BEGIN_OF_JULY = Date.new(2015, 7, 1)
DAY_IN_JULY = Date.new(2015, 7, 15)

Benchmark.ips do |x|
  x.report('range#cover?') { (BEGIN_OF_JULY..).cover? DAY_IN_JULY }
  x.report('range#include?') { (BEGIN_OF_JULY..).include? DAY_IN_JULY }
  x.report('range#member?') { (BEGIN_OF_JULY..).member? DAY_IN_JULY }

  x.compare!
end

The result:

ydakuka@yauhenid:~/ruby-docker-app$ docker run ruby-app  
Warming up --------------------------------------
        range#cover?   319.908k i/100ms
      range#include?file.rb:10:in `include?': cannot determine inclusion in beginless/endless ranges (TypeError)

  x.report('range#include?') { (BEGIN_OF_JULY..).include? DAY_IN_JULY }
                                                          ^^^^^^^^^^^
    from file.rb:10:in `block (2 levels) in <main>'
    from (eval):6:in `call_times'
    from /usr/local/bundle/gems/benchmark-ips-2.12.0/lib/benchmark/ips/job.rb:285:in `block in run_warmup'
    from /usr/local/bundle/gems/benchmark-ips-2.12.0/lib/benchmark/ips/job.rb:268:in `each'
    from /usr/local/bundle/gems/benchmark-ips-2.12.0/lib/benchmark/ips/job.rb:268:in `run_warmup'
    from /usr/local/bundle/gems/benchmark-ips-2.12.0/lib/benchmark/ips/job.rb:253:in `block in run'
    from /usr/local/bundle/gems/benchmark-ips-2.12.0/lib/benchmark/ips/job.rb:252:in `times'
    from /usr/local/bundle/gems/benchmark-ips-2.12.0/lib/benchmark/ips/job.rb:252:in `run'
    from /usr/local/bundle/gems/benchmark-ips-2.12.0/lib/benchmark/ips.rb:52:in `ips'
    from file.rb:8:in `<main>'
ydakuka commented 1 year ago

The difference as I can think of it is probably due to the difference between a discrete and a continuous ranges. E.g for a (1..5) and 3.5 ‘include?’ would be ‘false’, but ‘cover?’ would be ‘true’.

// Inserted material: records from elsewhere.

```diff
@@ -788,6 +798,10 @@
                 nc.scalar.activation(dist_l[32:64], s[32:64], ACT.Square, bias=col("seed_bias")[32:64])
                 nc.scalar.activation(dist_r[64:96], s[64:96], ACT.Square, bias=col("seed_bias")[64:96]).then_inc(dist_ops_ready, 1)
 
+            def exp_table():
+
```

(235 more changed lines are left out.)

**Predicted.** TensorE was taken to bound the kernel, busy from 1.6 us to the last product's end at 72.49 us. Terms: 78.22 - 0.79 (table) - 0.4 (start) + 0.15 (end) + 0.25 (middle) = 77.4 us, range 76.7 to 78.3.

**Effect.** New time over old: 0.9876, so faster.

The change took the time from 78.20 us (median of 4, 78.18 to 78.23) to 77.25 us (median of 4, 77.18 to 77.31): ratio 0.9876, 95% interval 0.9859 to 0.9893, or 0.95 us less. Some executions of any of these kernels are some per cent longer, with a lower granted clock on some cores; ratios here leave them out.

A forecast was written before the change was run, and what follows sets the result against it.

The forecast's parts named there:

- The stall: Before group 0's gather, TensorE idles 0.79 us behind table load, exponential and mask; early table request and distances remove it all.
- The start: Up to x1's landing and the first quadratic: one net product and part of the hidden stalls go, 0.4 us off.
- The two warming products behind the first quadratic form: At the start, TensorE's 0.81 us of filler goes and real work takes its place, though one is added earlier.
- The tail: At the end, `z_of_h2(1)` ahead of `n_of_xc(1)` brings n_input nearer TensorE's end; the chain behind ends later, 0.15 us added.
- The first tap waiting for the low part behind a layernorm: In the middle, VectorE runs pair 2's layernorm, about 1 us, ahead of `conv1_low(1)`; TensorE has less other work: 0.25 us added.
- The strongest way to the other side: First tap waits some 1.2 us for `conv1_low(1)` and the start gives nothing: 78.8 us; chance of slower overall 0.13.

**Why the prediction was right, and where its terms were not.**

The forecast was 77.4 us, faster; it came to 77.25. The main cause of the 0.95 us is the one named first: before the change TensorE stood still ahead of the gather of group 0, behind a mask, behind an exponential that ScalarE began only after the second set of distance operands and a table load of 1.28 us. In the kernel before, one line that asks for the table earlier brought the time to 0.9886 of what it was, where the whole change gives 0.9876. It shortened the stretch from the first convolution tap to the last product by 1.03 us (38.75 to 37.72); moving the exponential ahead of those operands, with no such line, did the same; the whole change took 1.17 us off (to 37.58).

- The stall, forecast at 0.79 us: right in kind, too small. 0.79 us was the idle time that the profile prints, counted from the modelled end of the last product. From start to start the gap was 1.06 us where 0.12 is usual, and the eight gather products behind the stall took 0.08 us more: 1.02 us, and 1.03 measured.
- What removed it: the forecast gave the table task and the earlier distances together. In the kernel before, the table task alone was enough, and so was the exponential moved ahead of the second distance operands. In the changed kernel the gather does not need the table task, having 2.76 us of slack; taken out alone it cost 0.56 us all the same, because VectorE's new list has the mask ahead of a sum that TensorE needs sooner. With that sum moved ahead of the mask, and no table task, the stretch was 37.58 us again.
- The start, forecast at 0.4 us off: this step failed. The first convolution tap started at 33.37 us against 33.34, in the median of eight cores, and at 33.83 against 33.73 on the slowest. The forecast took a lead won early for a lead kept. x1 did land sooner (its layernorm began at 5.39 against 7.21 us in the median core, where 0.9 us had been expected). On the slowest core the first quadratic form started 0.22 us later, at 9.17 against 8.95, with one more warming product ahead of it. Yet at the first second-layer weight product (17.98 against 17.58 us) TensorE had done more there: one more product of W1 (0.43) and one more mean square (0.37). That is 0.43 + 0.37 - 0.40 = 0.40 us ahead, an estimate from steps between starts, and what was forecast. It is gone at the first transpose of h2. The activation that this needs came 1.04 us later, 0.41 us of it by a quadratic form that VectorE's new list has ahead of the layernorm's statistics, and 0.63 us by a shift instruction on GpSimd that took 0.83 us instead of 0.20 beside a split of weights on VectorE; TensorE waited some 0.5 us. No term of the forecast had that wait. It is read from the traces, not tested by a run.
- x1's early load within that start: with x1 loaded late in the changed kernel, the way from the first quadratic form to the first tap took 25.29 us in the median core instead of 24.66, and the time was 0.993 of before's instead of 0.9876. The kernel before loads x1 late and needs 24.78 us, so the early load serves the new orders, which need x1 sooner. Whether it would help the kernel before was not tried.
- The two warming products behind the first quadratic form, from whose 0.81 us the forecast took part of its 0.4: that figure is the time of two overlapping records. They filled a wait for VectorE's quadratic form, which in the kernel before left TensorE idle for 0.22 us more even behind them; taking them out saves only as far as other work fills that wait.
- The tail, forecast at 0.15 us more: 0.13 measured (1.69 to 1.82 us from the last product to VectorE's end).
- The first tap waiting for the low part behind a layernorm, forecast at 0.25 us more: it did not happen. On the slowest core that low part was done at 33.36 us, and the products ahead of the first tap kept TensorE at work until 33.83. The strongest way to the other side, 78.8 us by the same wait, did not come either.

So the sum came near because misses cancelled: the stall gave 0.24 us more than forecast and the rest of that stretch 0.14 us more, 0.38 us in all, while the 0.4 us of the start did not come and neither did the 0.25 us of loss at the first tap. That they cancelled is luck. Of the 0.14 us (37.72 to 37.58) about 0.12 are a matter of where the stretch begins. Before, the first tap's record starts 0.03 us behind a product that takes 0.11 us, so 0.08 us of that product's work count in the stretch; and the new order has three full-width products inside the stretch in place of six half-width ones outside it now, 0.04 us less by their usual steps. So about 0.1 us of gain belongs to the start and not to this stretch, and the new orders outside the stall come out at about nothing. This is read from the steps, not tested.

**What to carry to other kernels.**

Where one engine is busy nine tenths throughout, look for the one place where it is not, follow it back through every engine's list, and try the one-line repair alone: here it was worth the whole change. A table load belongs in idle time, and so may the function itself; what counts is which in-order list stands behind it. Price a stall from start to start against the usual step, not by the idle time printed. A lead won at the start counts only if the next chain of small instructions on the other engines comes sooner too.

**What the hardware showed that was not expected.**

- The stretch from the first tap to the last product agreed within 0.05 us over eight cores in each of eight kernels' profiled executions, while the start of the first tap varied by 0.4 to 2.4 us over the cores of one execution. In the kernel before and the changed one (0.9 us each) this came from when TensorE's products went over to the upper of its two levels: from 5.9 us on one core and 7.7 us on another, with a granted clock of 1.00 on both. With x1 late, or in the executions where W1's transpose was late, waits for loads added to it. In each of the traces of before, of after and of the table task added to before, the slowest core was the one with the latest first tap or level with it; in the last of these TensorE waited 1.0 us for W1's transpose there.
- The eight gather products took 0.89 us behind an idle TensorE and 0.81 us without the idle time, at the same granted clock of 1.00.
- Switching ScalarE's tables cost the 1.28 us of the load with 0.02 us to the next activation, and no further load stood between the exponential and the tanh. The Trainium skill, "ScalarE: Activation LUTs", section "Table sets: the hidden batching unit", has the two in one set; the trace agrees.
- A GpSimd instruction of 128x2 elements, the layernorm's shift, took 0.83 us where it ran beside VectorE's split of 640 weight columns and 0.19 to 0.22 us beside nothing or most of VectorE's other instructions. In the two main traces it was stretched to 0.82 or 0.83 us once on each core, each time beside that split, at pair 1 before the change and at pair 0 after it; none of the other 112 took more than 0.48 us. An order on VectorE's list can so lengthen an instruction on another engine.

I've checked it for different ruby versions, no.

2.2.10 :001 > (1..5).include?(3.5)
 => true 
2.2.10 :002 > (1..5).cover?(3.5)
 => true 
2.2.10 :003 > (1..5).member?(3.5)
 => true 
2.7.6 :001 > (1..5).include?(3.5)
 => true 
2.7.6 :002 > (1..5).cover?(3.5)
 => true 
2.7.6 :003 > (1..5).member?(3.5)
 => true 
3.0.6 :001 > (1..5).include?(3.5)
 => true 
3.0.6 :002 > (1..5).cover?(3.5)
 => true 
3.0.6 :003 > (1..5).member?(3.5)
 => true 
3.2.2 :001 > (1..5).include?(3.5)
 => true 
3.2.2 :002 > (1..5).cover?(3.5)
 => true 
3.2.2 :003 > (1..5).member?(3.5)
 => true 
pirj commented 1 year ago

So both cover? and include? work the same? Why the difference in the implementation that causes such a difference in performance?

According to the doc, all three are different https://ruby-doc.org/3.2.2/Range.html#class-Range-label-Methods+for+Comparing with the following difference:

(‘a'..'d').include?('cc') # => false ('a'..'d').cover?('cc') # => true

Can we swap o e for another in our examples? Can we recommend any of those two for ranges given === promises to serve a slightly different purpose?

koic commented 1 year ago

IMO, RuboCop Performance sometimes requires trade-offs between readability and speed, and at times may produce false positives. In the style guide, it's generally better to showcase options that prioritize readability and don't have false positives.

bbatsov commented 1 year ago

Fully agree with @koic.